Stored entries
--- START ---

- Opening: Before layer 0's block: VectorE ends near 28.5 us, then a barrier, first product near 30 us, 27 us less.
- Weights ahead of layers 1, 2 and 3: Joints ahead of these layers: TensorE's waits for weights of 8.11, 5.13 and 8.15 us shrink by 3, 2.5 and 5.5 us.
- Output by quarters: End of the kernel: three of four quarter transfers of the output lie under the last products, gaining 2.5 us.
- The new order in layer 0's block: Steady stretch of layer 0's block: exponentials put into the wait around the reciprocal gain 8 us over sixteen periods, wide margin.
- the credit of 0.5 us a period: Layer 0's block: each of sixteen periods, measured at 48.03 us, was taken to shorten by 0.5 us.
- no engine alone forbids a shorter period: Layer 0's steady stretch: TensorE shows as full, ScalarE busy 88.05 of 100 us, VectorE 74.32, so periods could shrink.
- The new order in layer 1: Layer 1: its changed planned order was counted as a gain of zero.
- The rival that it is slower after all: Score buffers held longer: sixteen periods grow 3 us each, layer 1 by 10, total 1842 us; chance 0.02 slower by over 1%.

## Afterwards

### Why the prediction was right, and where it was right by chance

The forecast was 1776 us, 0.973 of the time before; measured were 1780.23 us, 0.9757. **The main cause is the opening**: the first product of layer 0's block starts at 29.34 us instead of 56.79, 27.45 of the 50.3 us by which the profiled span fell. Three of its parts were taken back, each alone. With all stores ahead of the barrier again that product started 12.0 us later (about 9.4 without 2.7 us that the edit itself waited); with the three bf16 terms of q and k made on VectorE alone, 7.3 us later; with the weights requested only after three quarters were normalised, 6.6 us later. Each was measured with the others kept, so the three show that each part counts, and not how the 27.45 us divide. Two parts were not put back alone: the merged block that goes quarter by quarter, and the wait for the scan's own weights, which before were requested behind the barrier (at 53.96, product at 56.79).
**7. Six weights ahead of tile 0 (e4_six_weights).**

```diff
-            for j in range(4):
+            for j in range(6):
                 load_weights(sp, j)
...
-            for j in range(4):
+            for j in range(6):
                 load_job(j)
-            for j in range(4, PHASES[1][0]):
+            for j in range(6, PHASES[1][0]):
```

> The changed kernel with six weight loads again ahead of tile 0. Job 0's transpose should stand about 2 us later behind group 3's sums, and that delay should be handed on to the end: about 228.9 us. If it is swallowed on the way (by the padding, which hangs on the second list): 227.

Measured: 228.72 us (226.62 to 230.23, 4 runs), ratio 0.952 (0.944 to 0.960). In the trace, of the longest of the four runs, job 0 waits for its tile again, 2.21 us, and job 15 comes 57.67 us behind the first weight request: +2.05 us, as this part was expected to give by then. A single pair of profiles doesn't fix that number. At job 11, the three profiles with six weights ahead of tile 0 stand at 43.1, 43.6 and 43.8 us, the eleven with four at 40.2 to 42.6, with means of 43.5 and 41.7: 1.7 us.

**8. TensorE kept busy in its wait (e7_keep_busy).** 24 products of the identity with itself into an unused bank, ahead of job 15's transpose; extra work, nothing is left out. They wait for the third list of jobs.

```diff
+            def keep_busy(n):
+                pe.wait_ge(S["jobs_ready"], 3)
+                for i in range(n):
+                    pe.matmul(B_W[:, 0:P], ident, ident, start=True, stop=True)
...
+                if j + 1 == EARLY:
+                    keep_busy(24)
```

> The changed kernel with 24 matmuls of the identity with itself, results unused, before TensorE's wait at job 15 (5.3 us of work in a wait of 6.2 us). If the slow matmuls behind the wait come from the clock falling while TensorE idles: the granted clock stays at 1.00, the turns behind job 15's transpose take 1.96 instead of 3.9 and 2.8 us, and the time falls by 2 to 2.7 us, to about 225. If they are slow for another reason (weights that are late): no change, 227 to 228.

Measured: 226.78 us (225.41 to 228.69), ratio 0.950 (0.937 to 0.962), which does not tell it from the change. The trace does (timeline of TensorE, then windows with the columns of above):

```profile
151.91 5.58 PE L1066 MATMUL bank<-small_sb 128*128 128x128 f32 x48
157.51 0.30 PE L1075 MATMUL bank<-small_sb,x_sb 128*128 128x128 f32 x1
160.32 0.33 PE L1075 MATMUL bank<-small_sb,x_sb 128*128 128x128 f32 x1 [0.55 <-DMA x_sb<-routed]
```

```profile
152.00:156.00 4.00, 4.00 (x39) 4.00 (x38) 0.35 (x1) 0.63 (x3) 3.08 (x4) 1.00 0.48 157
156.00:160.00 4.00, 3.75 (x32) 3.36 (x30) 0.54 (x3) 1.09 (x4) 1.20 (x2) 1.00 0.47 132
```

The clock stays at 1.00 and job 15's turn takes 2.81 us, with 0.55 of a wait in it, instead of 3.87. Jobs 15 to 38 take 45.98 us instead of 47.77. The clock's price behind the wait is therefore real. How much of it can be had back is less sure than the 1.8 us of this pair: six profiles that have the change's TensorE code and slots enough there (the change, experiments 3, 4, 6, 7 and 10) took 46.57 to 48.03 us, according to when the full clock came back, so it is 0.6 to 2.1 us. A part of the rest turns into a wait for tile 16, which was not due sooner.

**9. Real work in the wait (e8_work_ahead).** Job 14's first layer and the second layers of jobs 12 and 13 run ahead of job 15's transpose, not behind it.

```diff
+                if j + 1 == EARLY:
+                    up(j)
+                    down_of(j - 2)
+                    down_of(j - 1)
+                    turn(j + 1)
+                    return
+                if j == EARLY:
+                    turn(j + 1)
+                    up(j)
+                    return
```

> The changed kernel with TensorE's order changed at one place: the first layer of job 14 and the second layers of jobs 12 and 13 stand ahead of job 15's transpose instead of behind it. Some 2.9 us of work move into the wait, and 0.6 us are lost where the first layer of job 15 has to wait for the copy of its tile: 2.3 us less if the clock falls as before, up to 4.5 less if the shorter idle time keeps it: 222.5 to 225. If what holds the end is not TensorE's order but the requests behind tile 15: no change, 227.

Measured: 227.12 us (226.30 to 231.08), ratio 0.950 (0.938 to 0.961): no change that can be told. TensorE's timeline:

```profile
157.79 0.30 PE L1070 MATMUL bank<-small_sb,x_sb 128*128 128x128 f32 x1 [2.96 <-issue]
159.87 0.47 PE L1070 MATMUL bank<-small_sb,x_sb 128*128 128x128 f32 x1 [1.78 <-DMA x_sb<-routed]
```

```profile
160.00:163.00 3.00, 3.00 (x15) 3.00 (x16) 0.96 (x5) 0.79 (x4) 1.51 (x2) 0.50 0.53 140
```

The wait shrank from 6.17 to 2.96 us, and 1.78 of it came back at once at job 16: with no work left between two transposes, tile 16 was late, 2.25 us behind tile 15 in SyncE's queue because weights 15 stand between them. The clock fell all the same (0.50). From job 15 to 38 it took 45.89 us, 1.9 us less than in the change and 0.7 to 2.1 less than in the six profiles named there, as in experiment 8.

--- END ---

What you will do:
The required answer is every line of the data, duplicated exactly.

Solved problem:
- Opening: Before layer 0's block: VectorE ends near 28.5 us, then a barrier, first product near 30 us, 27 us less.
- Weights ahead of layers 1, 2 and 3: Joints ahead of these layers: TensorE's waits for weights of 8.11, 5.13 and 8.15 us shrink by 3, 2.5 and 5.5 us.
- Output by quarters: End of the kernel: three of four quarter transfers of the output lie under the last products, gaining 2.5 us.
- The new order in layer 0's block: Steady stretch of layer 0's block: exponentials put into the wait around the reciprocal gain 8 us over sixteen periods, wide margin.
- the credit of 0.5 us a period: Layer 0's block: each of sixteen periods, measured at 48.03 us, was taken to shorten by 0.5 us.
- no engine alone forbids a shorter period: Layer 0's steady stretch: TensorE shows as full, ScalarE busy 88.05 of 100 us, VectorE 74.32, so periods could shrink.
- The new order in layer 1: Layer 1: its changed planned order was counted as a gain of zero.
- The rival that it is slower after all: Score buffers held longer: sixteen periods grow 3 us each, layer 1 by 10, total 1842 us; chance 0.02 slower by over 1%.

## Afterwards

### Why the prediction was right, and where it was right by chance

The forecast was 1776 us, 0.973 of the time before; measured were 1780.23 us, 0.9757. **The main cause is the opening**: the first product of layer 0's block starts at 29.34 us instead of 56.79, 27.45 of the 50.3 us by which the profiled span fell. Three of its parts were taken back, each alone. With all stores ahead of the barrier again that product started 12.0 us later (about 9.4 without 2.7 us that the edit itself waited); with the three bf16 terms of q and k made on VectorE alone, 7.3 us later; with the weights requested only after three quarters were normalised, 6.6 us later. Each was measured with the others kept, so the three show that each part counts, and not how the 27.45 us divide. Two parts were not put back alone: the merged block that goes quarter by quarter, and the wait for the scan's own weights, which before were requested behind the barrier (at 53.96, product at 56.79).
**7. Six weights ahead of tile 0 (e4_six_weights).**

```diff
-            for j in range(4):
+            for j in range(6):
                 load_weights(sp, j)
...
-            for j in range(4):
+            for j in range(6):
                 load_job(j)
-            for j in range(4, PHASES[1][0]):
+            for j in range(6, PHASES[1][0]):
```

> The changed kernel with six weight loads again ahead of tile 0. Job 0's transpose should stand about 2 us later behind group 3's sums, and that delay should be handed on to the end: about 228.9 us. If it is swallowed on the way (by the padding, which hangs on the second list): 227.

Measured: 228.72 us (226.62 to 230.23, 4 runs), ratio 0.952 (0.944 to 0.960). In the trace, of the longest of the four runs, job 0 waits for its tile again, 2.21 us, and job 15 comes 57.67 us behind the first weight request: +2.05 us, as this part was expected to give by then. A single pair of profiles doesn't fix that number. At job 11, the three profiles with six weights ahead of tile 0 stand at 43.1, 43.6 and 43.8 us, the eleven with four at 40.2 to 42.6, with means of 43.5 and 41.7: 1.7 us.

**8. TensorE kept busy in its wait (e7_keep_busy).** 24 products of the identity with itself into an unused bank, ahead of job 15's transpose; extra work, nothing is left out. They wait for the third list of jobs.

```diff
+            def keep_busy(n):
+                pe.wait_ge(S["jobs_ready"], 3)
+                for i in range(n):
+                    pe.matmul(B_W[:, 0:P], ident, ident, start=True, stop=True)
...
+                if j + 1 == EARLY:
+                    keep_busy(24)
```

> The changed kernel with 24 matmuls of the identity with itself, results unused, before TensorE's wait at job 15 (5.3 us of work in a wait of 6.2 us). If the slow matmuls behind the wait come from the clock falling while TensorE idles: the granted clock stays at 1.00, the turns behind job 15's transpose take 1.96 instead of 3.9 and 2.8 us, and the time falls by 2 to 2.7 us, to about 225. If they are slow for another reason (weights that are late): no change, 227 to 228.

Measured: 226.78 us (225.41 to 228.69), ratio 0.950 (0.937 to 0.962), which does not tell it from the change. The trace does (timeline of TensorE, then windows with the columns of above):

```profile
151.91 5.58 PE L1066 MATMUL bank<-small_sb 128*128 128x128 f32 x48
157.51 0.30 PE L1075 MATMUL bank<-small_sb,x_sb 128*128 128x128 f32 x1
160.32 0.33 PE L1075 MATMUL bank<-small_sb,x_sb 128*128 128x128 f32 x1 [0.55 <-DMA x_sb<-routed]
```

```profile
152.00:156.00 4.00, 4.00 (x39) 4.00 (x38) 0.35 (x1) 0.63 (x3) 3.08 (x4) 1.00 0.48 157
156.00:160.00 4.00, 3.75 (x32) 3.36 (x30) 0.54 (x3) 1.09 (x4) 1.20 (x2) 1.00 0.47 132
```

The clock stays at 1.00 and job 15's turn takes 2.81 us, with 0.55 of a wait in it, instead of 3.87. Jobs 15 to 38 take 45.98 us instead of 47.77. The clock's price behind the wait is therefore real. How much of it can be had back is less sure than the 1.8 us of this pair: six profiles that have the change's TensorE code and slots enough there (the change, experiments 3, 4, 6, 7 and 10) took 46.57 to 48.03 us, according to when the full clock came back, so it is 0.6 to 2.1 us. A part of the rest turns into a wait for tile 16, which was not due sooner.

**9. Real work in the wait (e8_work_ahead).** Job 14's first layer and the second layers of jobs 12 and 13 run ahead of job 15's transpose, not behind it.

```diff
+                if j + 1 == EARLY:
+                    up(j)
+                    down_of(j - 2)
+                    down_of(j - 1)
+                    turn(j + 1)
+                    return
+                if j == EARLY:
+                    turn(j + 1)
+                    up(j)
+                    return
```

> The changed kernel with TensorE's order changed at one place: the first layer of job 14 and the second layers of jobs 12 and 13 stand ahead of job 15's transpose instead of behind it. Some 2.9 us of work move into the wait, and 0.6 us are lost where the first layer of job 15 has to wait for the copy of its tile: 2.3 us less if the clock falls as before, up to 4.5 less if the shorter idle time keeps it: 222.5 to 225. If what holds the end is not TensorE's order but the requests behind tile 15: no change, 227.

Measured: 227.12 us (226.30 to 231.08), ratio 0.950 (0.938 to 0.961): no change that can be told. TensorE's timeline:

```profile
157.79 0.30 PE L1070 MATMUL bank<-small_sb,x_sb 128*128 128x128 f32 x1 [2.96 <-issue]
159.87 0.47 PE L1070 MATMUL bank<-small_sb,x_sb 128*128 128x128 f32 x1 [1.78 <-DMA x_sb<-routed]
```

```profile
160.00:163.00 3.00, 3.00 (x15) 3.00 (x16) 0.96 (x5) 0.79 (x4) 1.51 (x2) 0.50 0.53 140
```

The wait shrank from 6.17 to 2.96 us, and 1.78 of it came back at once at job 16: with no work left between two transposes, tile 16 was late, 2.25 us behind tile 15 in SyncE's queue because weights 15 stand between them. The clock fell all the same (0.50). From job 15 to 38 it took 45.89 us, 1.9 us less than in the change and 0.7 to 2.1 less than in the six profiles named there, as in experiment 8.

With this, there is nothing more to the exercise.